Fingerprint Biometrics: The Future of ATM Security?

Posted by Peter Mucklestone and Stuart Louie

As recently reported by CNN, a new standard in ATM security is emerging; however, not in the United States or even North America, but in the mountains and jungles of Colombia. BanCafe, Colombia’s fifth-largest bank, has installed hundreds of ATM machines across the county which, as an alternative to requiring the traditional ATM card and personal identification number to grant a user access to his/her accounts, operate using fingerprint biometrics. The move by BanCafe was motivated by the increasing need for security among coffee-growers concerned about theft related to ATM use. Since offering fingerprint biometrics as an alternative method of accessing a user’s account via an ATM, approximately 15% (or 230,000) of BanCafe’s customers have registered for the service.

Fingerprint biometric technology has improved and expanded since its conception. Initially, the fingerprints of almost 30% of BanCafe’s customers who enrolled in the pilot project were unable to be read by the then existing technology. Current developments in biometric imaging technology, however, has reduced the instances of error to approximately 8%.

In addition to fingerprint biometrics, finger scans (in which identity is confirmed by multiple points on the finger), hand scans (in which identity is confirmed by measuring the widths of the palms and the lengths of the fingers), and even scans that read the pattern of a user’s blood vessels have been developed.

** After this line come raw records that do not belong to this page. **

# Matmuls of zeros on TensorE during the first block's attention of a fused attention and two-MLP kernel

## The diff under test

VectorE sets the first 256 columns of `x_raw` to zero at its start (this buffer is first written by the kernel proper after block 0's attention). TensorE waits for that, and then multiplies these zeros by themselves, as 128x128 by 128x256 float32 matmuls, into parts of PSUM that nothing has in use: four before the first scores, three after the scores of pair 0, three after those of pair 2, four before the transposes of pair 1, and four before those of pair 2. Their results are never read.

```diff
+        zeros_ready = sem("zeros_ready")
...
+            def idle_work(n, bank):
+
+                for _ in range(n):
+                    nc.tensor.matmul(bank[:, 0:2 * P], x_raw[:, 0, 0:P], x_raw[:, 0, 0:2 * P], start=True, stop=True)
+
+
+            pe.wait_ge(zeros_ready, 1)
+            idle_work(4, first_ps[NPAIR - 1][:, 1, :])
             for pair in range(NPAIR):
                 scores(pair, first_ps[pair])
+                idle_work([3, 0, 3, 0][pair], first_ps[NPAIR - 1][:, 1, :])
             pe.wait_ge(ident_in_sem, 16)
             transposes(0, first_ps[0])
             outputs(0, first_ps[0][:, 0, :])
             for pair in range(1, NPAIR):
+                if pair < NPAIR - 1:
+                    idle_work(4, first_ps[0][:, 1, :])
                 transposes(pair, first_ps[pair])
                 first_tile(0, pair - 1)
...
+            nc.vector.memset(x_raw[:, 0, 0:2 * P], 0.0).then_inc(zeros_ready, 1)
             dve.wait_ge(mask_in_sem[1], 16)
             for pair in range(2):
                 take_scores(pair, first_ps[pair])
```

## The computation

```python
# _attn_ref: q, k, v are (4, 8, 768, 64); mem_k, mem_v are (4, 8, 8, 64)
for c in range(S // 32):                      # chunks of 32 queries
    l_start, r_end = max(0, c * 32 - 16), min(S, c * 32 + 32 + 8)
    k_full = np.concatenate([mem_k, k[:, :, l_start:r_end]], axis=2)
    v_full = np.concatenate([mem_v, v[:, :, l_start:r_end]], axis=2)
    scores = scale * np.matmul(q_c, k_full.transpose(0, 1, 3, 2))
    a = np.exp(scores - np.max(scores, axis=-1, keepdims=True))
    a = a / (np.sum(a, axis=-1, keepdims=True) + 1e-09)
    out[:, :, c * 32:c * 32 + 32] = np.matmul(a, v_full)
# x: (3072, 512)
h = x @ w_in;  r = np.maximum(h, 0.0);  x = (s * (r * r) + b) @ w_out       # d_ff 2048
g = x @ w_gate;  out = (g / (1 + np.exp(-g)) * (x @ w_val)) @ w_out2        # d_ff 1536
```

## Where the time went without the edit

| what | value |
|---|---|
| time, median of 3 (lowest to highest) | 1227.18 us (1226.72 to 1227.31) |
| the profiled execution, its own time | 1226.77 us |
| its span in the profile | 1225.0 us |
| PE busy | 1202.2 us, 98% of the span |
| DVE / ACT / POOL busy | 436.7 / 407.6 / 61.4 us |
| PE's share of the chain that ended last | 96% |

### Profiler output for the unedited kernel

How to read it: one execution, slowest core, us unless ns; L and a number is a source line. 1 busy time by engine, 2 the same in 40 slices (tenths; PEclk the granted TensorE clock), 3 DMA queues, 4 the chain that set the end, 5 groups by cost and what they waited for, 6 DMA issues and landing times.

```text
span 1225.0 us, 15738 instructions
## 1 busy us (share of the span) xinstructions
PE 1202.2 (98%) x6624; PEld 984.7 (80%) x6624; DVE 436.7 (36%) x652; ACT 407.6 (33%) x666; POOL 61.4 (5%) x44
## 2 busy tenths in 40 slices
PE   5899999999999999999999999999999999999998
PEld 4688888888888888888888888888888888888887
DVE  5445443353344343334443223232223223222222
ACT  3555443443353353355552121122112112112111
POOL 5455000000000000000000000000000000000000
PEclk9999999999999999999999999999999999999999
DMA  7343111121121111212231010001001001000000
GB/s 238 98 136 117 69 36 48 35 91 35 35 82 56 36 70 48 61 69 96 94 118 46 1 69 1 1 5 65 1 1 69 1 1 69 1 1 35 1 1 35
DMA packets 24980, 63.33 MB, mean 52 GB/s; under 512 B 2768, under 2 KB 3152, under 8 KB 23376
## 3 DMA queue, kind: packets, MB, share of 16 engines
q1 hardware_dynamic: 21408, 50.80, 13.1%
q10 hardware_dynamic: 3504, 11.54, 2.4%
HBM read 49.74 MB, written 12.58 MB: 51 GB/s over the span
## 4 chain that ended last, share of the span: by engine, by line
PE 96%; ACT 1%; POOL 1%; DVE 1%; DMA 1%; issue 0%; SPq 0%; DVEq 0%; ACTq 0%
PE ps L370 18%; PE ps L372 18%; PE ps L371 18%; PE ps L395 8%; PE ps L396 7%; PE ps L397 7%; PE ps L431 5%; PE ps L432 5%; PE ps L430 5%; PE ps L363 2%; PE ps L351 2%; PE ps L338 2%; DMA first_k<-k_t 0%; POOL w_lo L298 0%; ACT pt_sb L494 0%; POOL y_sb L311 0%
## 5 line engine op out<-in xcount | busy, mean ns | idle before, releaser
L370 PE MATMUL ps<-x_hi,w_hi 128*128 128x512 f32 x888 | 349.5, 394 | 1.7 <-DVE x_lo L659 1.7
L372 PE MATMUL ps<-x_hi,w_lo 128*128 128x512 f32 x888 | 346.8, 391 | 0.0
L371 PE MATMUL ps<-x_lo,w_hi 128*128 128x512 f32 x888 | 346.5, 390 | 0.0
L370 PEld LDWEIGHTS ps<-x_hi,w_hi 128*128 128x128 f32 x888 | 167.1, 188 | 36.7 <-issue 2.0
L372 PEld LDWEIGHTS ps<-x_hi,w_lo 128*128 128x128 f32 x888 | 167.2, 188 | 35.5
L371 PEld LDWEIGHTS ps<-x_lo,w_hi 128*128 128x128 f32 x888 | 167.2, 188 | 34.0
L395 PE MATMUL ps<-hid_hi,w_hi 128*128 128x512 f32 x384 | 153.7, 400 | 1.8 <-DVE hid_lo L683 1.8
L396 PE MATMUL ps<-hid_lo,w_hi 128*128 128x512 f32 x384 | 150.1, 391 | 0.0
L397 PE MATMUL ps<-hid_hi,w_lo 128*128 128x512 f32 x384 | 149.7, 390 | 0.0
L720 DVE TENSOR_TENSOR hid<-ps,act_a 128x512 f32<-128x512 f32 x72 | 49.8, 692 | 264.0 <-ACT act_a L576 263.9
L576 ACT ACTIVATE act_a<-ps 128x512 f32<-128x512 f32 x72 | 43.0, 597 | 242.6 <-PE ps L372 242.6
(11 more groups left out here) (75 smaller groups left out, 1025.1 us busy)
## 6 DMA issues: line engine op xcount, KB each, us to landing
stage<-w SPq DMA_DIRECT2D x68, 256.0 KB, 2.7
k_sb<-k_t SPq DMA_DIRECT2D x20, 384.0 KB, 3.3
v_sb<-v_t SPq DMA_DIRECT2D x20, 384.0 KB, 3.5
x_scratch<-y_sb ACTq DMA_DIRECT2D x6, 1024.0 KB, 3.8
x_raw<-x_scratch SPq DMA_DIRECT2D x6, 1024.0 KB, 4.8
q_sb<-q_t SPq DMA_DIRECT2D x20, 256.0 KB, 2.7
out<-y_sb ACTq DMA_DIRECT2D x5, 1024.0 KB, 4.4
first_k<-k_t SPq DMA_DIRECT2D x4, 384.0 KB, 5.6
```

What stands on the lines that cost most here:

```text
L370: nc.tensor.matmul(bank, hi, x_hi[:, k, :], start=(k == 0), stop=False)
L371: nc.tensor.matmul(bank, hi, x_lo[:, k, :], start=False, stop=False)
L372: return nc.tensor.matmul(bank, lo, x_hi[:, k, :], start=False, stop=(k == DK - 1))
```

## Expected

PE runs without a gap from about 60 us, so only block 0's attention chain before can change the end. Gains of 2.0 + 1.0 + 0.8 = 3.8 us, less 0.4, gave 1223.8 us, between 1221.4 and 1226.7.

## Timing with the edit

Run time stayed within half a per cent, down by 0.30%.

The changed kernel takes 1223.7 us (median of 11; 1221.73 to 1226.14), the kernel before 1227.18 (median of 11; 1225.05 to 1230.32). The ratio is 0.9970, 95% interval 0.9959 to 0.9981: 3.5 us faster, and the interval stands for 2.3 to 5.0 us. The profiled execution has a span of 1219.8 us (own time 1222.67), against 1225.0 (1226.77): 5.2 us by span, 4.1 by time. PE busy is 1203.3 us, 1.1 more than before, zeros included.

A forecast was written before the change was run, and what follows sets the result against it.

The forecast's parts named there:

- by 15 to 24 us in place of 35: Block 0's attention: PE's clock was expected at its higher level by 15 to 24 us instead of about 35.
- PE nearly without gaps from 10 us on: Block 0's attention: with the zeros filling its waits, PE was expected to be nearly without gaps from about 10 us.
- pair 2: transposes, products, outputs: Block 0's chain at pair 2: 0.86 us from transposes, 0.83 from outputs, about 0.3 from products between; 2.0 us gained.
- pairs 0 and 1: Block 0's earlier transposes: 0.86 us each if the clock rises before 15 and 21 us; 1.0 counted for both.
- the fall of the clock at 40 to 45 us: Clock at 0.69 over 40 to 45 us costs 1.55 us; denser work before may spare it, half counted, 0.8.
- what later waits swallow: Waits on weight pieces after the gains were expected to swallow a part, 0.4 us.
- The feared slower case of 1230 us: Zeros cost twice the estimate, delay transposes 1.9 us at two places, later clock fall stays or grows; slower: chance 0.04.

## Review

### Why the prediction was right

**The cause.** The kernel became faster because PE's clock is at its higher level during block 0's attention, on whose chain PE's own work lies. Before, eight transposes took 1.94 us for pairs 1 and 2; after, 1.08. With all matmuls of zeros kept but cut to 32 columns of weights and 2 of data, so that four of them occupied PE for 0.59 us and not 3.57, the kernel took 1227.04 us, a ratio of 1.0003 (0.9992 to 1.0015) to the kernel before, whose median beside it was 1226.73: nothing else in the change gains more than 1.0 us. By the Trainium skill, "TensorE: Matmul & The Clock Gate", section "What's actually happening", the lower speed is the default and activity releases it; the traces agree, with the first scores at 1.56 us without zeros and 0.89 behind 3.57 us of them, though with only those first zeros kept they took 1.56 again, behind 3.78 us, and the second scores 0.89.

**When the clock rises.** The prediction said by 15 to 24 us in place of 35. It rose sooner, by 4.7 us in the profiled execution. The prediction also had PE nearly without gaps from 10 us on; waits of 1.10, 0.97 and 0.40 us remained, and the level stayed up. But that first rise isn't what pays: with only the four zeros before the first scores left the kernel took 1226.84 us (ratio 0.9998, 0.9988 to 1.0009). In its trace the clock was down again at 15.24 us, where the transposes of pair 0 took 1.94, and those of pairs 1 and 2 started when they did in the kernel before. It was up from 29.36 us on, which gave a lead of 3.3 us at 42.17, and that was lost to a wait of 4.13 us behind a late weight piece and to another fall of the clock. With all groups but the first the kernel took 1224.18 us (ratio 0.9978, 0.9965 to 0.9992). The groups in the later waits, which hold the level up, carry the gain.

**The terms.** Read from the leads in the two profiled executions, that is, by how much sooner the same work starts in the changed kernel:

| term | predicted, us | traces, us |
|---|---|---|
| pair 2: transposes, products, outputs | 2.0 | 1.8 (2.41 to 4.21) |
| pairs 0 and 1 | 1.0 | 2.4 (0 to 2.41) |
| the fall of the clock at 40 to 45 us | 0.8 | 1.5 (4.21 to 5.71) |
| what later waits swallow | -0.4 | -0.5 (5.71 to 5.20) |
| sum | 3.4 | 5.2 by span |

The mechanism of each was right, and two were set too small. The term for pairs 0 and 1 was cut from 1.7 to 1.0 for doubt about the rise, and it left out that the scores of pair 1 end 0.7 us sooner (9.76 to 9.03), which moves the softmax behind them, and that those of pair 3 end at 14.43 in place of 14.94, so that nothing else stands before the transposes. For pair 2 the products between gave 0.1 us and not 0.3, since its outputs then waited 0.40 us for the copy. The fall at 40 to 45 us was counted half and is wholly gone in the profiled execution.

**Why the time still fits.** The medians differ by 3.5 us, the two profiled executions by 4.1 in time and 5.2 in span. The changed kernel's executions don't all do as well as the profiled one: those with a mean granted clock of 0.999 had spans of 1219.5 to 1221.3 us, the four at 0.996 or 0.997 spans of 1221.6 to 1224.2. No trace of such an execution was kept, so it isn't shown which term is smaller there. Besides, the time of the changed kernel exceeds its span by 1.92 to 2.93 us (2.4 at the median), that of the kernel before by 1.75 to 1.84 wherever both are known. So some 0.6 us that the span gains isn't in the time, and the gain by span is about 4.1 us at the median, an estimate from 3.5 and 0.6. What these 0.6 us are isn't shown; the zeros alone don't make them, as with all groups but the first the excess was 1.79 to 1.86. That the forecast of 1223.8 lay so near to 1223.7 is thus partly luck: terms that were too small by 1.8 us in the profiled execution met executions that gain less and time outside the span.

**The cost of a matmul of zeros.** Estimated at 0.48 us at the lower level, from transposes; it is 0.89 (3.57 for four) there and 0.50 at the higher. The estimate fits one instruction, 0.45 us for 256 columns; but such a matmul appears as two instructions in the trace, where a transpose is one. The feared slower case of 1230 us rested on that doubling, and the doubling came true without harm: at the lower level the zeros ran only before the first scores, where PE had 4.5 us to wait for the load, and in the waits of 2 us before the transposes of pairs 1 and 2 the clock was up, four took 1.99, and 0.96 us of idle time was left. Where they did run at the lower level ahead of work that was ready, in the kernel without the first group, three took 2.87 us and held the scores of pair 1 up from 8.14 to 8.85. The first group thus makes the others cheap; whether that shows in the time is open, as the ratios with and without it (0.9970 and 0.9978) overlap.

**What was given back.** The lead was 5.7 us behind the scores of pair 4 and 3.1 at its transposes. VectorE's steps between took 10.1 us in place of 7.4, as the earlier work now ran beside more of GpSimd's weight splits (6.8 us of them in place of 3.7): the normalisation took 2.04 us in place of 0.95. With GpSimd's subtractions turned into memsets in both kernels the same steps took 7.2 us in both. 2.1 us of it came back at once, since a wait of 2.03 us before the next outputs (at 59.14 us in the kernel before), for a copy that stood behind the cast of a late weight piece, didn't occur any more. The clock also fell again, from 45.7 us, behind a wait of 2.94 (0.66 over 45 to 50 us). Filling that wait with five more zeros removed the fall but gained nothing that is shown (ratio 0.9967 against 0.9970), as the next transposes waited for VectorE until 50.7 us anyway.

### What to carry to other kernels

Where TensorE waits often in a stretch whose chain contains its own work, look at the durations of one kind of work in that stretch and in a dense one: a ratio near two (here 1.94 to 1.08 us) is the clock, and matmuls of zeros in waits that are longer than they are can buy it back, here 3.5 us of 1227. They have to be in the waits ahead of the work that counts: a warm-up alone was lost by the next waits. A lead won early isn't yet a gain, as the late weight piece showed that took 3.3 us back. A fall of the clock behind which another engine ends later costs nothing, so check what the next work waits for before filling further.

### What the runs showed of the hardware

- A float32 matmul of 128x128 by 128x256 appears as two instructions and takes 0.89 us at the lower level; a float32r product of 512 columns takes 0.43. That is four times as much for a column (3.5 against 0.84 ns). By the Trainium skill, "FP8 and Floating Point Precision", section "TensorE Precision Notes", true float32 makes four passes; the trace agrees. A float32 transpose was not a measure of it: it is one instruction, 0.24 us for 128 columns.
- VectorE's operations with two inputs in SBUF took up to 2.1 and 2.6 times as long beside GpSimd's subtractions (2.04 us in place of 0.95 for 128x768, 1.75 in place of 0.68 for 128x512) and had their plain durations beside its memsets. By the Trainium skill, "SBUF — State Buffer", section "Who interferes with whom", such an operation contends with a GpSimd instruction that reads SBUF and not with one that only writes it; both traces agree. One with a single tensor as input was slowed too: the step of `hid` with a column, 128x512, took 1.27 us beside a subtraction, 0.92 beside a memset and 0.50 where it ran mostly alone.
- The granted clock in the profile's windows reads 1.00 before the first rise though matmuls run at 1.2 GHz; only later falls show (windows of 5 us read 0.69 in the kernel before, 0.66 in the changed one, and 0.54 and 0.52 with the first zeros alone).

Despite biometric technology being, disputably, one of the most secure forms of authentication due to its difficulty to imitate or duplicate (but see our previous report on addressing recognized vulnerabilities here), its use as a security measure has been slow to penetrate U.S. markets. John Hall, a spokesman for the American Bankers Association, noted that in order for such technologies to succeed, customers must be convinced that biometric technologies provide more security then the ATM card-and-P.I.N. system, which to date, has been fairly successful. Other factors that could prevent the wide-spread adoption of biometric ATMs include the unwillingness of customers to forgo the additional functionality of ATM cards as debit cards or the unwillingness of banks to forgo the advertising benefits of ATM cards.